DAERAH  

DPRK Dorong Pj Gubernur Aceh Segera Tangani Jembatan Peuribu yang Terancam Ambruk

Avatar photo

Aceh Barat, Mjdnewsmedia.com : Wakil Ketua DPRK Aceh Barat, H Kamaruddin mendorong Pj Gubernur Aceh untuk meminta Balai Pelaksana Jalan Nasional Aceh, Direktorat Jenderal Bina Marga Kementerian PUPR segera melakukan penanganan jalan nasional di Jembatan Pribu, Kecamatan Arongan Lambalek, yang kini sudah amblas.

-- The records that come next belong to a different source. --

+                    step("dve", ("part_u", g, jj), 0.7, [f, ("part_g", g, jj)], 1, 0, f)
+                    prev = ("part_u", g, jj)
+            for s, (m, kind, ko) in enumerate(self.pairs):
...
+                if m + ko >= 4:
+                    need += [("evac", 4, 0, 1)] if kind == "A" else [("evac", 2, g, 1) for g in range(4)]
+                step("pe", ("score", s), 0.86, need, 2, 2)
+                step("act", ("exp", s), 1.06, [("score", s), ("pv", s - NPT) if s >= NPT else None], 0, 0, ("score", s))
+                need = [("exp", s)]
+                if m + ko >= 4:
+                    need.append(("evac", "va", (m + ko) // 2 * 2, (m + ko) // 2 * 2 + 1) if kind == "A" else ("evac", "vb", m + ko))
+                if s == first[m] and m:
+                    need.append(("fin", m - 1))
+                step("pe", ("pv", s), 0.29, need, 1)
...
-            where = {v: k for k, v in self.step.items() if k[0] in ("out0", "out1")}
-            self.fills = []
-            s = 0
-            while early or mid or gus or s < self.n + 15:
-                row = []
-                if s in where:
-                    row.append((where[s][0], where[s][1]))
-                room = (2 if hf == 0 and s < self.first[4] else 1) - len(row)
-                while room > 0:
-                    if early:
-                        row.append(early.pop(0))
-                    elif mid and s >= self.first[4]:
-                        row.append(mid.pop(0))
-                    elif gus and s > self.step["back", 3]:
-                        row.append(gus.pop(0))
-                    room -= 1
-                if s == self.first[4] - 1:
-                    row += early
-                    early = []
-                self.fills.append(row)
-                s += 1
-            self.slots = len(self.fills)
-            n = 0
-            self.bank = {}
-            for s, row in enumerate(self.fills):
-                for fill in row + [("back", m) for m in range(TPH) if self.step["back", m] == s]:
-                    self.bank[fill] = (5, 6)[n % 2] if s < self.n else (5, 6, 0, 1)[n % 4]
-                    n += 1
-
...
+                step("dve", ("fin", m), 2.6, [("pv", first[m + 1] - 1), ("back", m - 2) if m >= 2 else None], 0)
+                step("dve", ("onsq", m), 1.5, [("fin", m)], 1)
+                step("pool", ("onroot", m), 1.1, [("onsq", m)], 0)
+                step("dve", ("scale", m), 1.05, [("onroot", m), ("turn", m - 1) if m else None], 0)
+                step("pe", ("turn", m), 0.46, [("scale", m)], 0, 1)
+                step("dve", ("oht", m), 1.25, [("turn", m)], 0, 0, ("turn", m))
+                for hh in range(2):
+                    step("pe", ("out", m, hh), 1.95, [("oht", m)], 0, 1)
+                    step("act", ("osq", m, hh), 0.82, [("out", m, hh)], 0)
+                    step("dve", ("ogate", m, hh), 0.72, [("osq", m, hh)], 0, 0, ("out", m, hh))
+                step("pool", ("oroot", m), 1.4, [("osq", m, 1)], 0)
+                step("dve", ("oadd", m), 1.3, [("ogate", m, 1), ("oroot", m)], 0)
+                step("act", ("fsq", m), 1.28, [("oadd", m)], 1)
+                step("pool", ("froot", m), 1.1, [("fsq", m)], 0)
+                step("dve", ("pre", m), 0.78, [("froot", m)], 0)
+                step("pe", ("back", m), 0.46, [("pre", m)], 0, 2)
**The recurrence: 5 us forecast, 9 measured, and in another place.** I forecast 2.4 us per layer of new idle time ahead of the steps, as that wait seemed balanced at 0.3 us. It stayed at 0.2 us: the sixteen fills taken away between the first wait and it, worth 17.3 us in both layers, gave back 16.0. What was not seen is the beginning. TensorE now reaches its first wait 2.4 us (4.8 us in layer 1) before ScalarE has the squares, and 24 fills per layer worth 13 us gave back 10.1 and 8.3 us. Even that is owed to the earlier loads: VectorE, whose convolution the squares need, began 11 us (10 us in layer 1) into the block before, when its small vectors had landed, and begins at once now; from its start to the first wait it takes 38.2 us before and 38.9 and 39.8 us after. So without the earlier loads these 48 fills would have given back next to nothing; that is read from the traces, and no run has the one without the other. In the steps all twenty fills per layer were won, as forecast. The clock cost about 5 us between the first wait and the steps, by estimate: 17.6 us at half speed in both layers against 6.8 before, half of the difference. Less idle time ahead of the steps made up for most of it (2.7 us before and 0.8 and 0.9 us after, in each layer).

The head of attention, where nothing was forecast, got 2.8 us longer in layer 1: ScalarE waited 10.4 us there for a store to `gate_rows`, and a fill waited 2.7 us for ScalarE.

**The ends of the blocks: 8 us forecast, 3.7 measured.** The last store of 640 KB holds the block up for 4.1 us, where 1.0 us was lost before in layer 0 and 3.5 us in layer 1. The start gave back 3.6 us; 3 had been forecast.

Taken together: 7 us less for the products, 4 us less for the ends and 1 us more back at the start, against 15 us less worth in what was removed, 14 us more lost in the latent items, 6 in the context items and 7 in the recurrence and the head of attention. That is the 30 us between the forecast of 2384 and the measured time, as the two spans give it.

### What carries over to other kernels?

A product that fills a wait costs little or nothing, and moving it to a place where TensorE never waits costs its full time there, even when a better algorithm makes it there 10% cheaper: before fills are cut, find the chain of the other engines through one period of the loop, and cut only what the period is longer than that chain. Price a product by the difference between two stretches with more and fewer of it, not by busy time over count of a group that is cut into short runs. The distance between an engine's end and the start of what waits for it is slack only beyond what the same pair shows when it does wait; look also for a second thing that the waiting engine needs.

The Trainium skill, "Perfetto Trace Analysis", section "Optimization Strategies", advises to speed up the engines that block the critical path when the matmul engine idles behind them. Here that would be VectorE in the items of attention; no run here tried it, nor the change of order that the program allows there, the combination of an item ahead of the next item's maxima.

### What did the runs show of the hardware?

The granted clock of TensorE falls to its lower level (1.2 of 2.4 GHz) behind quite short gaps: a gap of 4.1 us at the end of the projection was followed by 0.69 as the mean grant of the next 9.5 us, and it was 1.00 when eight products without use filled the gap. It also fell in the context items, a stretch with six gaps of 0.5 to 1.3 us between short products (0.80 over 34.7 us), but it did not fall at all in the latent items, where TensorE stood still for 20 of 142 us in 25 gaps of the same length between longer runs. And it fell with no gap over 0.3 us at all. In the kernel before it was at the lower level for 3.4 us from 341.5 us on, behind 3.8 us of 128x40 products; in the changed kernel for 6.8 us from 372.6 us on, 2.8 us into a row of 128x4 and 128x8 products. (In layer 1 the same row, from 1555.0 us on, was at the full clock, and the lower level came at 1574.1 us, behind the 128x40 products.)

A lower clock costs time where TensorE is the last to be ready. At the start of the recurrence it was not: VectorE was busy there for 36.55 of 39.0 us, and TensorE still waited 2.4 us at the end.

Penanganan cepat tersebut dimaksud untuk menyelamatkan jembatan rangka baja di jalan nasional yang kini bagian abutmen dikikis erosi Krueng Woyla.

Kondisi badan jalan saat ini sebagian telah amblas akibat erosi Krueng Woyla yang menyebabkan sebagian bangunan kini telah ambruk seperti sipal pengaman tebing sungai karena derasnya terjangan banjir.

Pengguna jalan harus ekstra hati-hati saat melintas di daerah tersebut akibat badan jalan yang terkikis erosi dan sangat mengkhawatirkan.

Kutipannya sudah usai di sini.